**The input**

________

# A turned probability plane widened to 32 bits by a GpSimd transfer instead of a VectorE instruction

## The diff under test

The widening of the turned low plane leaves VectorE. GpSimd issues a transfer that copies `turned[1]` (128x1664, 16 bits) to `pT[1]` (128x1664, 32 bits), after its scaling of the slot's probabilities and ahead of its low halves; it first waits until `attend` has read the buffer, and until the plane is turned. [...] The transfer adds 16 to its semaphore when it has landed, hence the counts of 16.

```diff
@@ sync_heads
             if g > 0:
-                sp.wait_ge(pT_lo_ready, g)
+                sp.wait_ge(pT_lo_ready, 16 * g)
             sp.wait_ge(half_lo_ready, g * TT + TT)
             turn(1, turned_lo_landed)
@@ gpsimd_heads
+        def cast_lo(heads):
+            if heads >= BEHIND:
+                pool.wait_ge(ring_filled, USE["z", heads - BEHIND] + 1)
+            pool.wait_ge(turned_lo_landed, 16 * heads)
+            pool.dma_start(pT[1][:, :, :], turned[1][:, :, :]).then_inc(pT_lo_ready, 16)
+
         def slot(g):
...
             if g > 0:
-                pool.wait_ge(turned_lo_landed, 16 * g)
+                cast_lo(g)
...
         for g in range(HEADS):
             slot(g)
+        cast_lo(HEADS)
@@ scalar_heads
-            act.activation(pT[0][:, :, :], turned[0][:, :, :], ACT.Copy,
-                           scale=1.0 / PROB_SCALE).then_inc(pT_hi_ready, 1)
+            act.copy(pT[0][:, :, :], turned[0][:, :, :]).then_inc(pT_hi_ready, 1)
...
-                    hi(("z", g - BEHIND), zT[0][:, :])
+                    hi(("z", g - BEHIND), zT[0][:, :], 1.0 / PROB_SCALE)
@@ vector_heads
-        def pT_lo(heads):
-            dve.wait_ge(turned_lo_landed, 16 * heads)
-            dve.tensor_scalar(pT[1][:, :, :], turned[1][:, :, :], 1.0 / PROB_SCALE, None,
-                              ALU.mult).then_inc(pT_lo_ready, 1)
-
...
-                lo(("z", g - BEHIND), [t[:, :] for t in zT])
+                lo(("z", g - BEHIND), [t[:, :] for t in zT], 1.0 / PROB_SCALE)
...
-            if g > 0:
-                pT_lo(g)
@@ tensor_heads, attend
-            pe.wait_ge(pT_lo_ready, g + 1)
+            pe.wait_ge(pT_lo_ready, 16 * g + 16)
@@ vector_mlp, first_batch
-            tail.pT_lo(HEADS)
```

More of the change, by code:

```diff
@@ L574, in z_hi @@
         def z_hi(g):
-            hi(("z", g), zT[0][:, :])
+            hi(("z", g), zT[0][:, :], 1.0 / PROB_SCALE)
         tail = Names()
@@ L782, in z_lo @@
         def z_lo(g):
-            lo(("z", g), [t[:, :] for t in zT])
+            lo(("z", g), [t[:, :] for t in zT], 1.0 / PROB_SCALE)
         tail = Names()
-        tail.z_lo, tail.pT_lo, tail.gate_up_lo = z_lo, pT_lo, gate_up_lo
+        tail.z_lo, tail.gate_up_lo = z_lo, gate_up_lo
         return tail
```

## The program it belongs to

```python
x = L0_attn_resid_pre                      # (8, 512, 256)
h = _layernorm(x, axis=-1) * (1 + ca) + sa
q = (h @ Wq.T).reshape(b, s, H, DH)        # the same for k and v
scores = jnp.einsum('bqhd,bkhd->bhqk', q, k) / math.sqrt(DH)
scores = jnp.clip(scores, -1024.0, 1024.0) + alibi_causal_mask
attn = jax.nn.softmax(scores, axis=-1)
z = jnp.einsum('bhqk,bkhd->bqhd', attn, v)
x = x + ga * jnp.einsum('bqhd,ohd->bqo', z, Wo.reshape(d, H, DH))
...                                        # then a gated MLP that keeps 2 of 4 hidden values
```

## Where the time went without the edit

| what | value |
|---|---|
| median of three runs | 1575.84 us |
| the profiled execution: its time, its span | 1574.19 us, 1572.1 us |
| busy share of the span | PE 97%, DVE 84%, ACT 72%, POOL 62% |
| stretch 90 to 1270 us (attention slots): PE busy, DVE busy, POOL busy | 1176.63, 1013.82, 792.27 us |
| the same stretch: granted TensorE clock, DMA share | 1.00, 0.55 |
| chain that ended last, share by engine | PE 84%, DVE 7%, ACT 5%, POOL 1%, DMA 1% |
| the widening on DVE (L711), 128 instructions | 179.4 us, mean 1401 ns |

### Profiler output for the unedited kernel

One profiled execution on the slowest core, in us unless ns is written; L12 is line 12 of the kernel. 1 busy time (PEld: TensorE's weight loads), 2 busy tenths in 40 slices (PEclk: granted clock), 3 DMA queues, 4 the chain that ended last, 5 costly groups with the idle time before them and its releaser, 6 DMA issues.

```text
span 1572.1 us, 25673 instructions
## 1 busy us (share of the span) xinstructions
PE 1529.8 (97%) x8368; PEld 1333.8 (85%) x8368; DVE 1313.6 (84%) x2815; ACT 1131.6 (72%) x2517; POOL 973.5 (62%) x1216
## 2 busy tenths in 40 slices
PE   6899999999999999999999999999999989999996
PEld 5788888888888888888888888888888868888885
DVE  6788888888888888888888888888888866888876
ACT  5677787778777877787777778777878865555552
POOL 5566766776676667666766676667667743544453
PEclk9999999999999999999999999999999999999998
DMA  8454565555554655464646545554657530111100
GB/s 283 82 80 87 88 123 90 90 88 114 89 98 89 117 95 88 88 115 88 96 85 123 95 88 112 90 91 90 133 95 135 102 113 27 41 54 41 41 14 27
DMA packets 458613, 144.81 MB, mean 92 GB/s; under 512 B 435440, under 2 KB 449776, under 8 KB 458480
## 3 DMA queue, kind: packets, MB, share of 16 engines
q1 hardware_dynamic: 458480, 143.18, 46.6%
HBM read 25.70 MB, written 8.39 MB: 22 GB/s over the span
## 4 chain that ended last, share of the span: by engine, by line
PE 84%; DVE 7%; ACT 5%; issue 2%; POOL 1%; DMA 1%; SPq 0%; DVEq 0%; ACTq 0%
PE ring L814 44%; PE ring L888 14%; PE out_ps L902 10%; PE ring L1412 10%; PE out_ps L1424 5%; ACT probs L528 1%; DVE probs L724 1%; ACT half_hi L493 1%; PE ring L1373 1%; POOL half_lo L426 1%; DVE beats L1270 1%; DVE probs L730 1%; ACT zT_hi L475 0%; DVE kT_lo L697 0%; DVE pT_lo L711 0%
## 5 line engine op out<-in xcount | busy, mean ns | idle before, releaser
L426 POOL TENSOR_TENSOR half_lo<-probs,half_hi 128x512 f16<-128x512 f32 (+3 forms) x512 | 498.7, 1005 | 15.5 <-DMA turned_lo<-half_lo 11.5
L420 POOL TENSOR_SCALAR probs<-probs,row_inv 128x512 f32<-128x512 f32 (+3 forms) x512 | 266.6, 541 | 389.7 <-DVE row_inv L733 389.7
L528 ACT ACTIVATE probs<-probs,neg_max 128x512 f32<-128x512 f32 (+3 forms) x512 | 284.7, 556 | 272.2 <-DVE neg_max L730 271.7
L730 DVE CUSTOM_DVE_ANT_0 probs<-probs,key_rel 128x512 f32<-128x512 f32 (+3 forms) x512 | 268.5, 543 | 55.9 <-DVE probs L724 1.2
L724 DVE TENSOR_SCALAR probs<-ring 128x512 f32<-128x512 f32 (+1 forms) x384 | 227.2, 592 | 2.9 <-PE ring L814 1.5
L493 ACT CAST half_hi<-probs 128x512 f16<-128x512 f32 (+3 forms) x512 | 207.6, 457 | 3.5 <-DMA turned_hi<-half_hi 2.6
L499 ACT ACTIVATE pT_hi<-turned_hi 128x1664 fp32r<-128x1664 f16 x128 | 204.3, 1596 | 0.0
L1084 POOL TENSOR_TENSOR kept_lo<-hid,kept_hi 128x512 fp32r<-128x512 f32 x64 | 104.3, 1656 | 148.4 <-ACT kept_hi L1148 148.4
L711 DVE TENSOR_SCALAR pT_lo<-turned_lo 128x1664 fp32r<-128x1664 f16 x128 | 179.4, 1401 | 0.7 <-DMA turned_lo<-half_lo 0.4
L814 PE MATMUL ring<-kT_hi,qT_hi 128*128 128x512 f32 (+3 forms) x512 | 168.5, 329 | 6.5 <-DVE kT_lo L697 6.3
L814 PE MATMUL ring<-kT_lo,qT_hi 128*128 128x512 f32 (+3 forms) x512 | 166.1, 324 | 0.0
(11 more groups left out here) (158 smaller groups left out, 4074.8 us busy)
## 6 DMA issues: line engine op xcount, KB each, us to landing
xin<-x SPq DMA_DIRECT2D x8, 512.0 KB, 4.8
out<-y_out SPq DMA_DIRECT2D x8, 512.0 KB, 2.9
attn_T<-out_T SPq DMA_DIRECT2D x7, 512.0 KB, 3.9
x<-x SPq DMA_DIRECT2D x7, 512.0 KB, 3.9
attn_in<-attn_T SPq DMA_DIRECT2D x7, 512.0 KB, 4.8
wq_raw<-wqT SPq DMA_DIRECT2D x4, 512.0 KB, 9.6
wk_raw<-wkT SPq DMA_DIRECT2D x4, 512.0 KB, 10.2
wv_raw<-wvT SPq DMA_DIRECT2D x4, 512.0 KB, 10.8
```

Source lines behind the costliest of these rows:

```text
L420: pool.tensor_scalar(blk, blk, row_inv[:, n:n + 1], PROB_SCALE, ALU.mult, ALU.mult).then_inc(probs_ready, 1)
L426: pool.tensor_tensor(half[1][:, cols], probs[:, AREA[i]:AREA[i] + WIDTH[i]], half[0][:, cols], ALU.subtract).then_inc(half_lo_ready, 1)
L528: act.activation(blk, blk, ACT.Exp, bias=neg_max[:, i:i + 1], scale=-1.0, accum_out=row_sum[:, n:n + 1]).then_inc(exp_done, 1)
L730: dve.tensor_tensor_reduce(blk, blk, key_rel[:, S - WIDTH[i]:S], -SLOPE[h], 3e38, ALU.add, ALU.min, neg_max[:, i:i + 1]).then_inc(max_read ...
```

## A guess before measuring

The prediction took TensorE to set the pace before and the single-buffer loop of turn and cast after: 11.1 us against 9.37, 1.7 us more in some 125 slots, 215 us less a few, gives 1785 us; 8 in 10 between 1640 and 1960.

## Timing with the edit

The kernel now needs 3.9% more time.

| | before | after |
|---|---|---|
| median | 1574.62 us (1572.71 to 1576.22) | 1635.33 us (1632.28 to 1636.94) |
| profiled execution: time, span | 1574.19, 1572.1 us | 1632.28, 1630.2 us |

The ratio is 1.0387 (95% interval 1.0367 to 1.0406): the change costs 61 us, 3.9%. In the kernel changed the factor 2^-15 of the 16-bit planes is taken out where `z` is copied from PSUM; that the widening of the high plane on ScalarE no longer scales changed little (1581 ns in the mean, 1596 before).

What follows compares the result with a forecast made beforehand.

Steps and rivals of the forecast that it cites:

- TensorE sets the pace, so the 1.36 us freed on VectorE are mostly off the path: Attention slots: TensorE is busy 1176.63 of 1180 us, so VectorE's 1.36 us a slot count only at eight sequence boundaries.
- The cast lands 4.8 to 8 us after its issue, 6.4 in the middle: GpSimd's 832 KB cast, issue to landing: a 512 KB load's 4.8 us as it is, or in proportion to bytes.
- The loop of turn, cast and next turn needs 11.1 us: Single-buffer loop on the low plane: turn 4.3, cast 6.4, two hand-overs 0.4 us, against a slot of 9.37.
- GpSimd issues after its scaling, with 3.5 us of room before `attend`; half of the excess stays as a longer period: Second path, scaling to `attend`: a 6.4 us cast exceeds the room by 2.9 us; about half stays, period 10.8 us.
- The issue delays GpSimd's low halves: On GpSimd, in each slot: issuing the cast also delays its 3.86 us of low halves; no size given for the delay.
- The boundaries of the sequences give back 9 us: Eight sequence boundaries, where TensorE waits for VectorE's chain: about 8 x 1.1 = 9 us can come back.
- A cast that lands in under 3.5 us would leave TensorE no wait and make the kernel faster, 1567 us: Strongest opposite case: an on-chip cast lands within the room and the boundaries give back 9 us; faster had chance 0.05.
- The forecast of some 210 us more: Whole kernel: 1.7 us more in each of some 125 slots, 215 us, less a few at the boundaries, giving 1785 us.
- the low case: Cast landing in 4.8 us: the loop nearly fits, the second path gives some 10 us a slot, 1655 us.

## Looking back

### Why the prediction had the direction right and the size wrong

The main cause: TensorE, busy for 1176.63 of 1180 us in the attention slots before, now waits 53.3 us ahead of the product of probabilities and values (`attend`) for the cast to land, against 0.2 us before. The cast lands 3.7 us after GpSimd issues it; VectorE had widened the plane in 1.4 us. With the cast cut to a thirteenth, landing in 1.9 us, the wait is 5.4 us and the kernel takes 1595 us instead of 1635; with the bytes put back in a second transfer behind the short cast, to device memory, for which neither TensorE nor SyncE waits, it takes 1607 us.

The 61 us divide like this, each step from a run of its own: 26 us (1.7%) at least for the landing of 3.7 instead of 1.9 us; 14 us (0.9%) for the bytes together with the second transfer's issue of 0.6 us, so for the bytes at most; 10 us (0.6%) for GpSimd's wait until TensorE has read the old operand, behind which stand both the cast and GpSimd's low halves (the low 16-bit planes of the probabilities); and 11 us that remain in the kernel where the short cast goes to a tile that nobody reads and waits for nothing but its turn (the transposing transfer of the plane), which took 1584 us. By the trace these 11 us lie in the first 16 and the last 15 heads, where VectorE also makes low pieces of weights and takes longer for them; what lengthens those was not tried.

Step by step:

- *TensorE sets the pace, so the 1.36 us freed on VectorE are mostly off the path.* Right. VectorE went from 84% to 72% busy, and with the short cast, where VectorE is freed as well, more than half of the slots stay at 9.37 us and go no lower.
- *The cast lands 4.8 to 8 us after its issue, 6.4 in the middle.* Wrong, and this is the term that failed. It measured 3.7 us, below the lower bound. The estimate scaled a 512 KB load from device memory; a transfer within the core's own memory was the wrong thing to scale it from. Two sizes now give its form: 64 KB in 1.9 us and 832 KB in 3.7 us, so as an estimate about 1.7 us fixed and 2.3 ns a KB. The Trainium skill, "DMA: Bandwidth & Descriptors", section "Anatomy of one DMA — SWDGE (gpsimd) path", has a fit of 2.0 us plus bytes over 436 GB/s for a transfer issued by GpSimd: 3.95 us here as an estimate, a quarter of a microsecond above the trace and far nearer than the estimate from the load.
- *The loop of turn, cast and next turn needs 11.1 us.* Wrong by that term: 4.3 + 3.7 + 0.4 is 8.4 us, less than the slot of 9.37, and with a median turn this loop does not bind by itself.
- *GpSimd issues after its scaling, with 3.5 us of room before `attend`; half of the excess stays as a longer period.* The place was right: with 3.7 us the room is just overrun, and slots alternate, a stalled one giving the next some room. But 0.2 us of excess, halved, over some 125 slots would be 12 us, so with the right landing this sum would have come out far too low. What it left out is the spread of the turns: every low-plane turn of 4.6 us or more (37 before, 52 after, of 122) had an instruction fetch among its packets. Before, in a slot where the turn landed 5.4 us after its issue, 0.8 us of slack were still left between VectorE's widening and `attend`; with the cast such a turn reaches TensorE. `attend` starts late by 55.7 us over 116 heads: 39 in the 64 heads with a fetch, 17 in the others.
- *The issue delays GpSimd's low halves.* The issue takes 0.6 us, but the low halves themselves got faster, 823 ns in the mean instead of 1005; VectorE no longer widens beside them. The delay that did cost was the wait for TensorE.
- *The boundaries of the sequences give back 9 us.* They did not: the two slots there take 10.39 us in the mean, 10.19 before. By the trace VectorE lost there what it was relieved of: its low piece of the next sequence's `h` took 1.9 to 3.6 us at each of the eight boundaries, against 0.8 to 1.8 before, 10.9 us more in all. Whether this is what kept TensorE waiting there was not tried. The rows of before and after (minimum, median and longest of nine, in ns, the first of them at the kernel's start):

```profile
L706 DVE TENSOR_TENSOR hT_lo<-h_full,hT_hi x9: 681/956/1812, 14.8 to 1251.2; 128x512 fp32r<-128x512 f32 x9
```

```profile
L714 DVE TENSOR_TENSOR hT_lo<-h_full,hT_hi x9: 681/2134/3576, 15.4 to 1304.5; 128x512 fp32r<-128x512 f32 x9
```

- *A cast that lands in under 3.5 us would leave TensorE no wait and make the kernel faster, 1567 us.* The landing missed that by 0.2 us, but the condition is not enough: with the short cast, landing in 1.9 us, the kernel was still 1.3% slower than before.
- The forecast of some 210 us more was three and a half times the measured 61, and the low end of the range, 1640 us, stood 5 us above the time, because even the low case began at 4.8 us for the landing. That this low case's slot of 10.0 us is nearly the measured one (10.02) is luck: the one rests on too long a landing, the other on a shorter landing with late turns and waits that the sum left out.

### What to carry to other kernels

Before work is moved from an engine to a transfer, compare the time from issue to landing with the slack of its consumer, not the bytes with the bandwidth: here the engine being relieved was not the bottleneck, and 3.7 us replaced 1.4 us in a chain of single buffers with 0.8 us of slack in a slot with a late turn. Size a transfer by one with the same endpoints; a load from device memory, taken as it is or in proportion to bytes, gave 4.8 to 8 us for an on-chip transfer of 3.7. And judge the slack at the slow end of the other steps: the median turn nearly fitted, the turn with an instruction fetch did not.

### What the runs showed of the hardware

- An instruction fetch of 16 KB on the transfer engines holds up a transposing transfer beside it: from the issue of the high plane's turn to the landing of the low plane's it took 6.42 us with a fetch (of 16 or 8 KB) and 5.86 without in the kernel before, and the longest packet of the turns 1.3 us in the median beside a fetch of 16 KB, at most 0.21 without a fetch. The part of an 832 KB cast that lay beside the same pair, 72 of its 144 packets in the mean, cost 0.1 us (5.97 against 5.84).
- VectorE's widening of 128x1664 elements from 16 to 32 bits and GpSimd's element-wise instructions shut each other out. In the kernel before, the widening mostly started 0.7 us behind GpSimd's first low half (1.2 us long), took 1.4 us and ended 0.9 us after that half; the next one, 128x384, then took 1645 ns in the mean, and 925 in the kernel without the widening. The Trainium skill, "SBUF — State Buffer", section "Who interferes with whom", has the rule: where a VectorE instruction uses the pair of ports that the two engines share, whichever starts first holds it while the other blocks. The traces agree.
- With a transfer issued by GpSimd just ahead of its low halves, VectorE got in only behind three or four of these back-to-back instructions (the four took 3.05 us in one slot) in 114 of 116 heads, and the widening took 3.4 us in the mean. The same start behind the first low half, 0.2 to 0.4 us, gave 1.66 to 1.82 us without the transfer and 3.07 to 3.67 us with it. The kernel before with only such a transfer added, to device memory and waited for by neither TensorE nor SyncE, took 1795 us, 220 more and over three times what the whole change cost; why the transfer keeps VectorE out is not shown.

________

**Task to carry out**
Every line of the listing that includes the word "ACTIVATE" must be copied.

**Solution to this exercise**
L528 ACT ACTIVATE probs<-probs,neg_max 128x512 f32<-128x512 f32 (+3 forms) x512 | 284.7, 556 | 272.2 <-DVE neg_max L730 271.7
L499 ACT ACTIVATE pT_hi<-turned_hi 128x1664 fp32r<-128x1664 f16 x128 | 204.3, 1596 | 0.0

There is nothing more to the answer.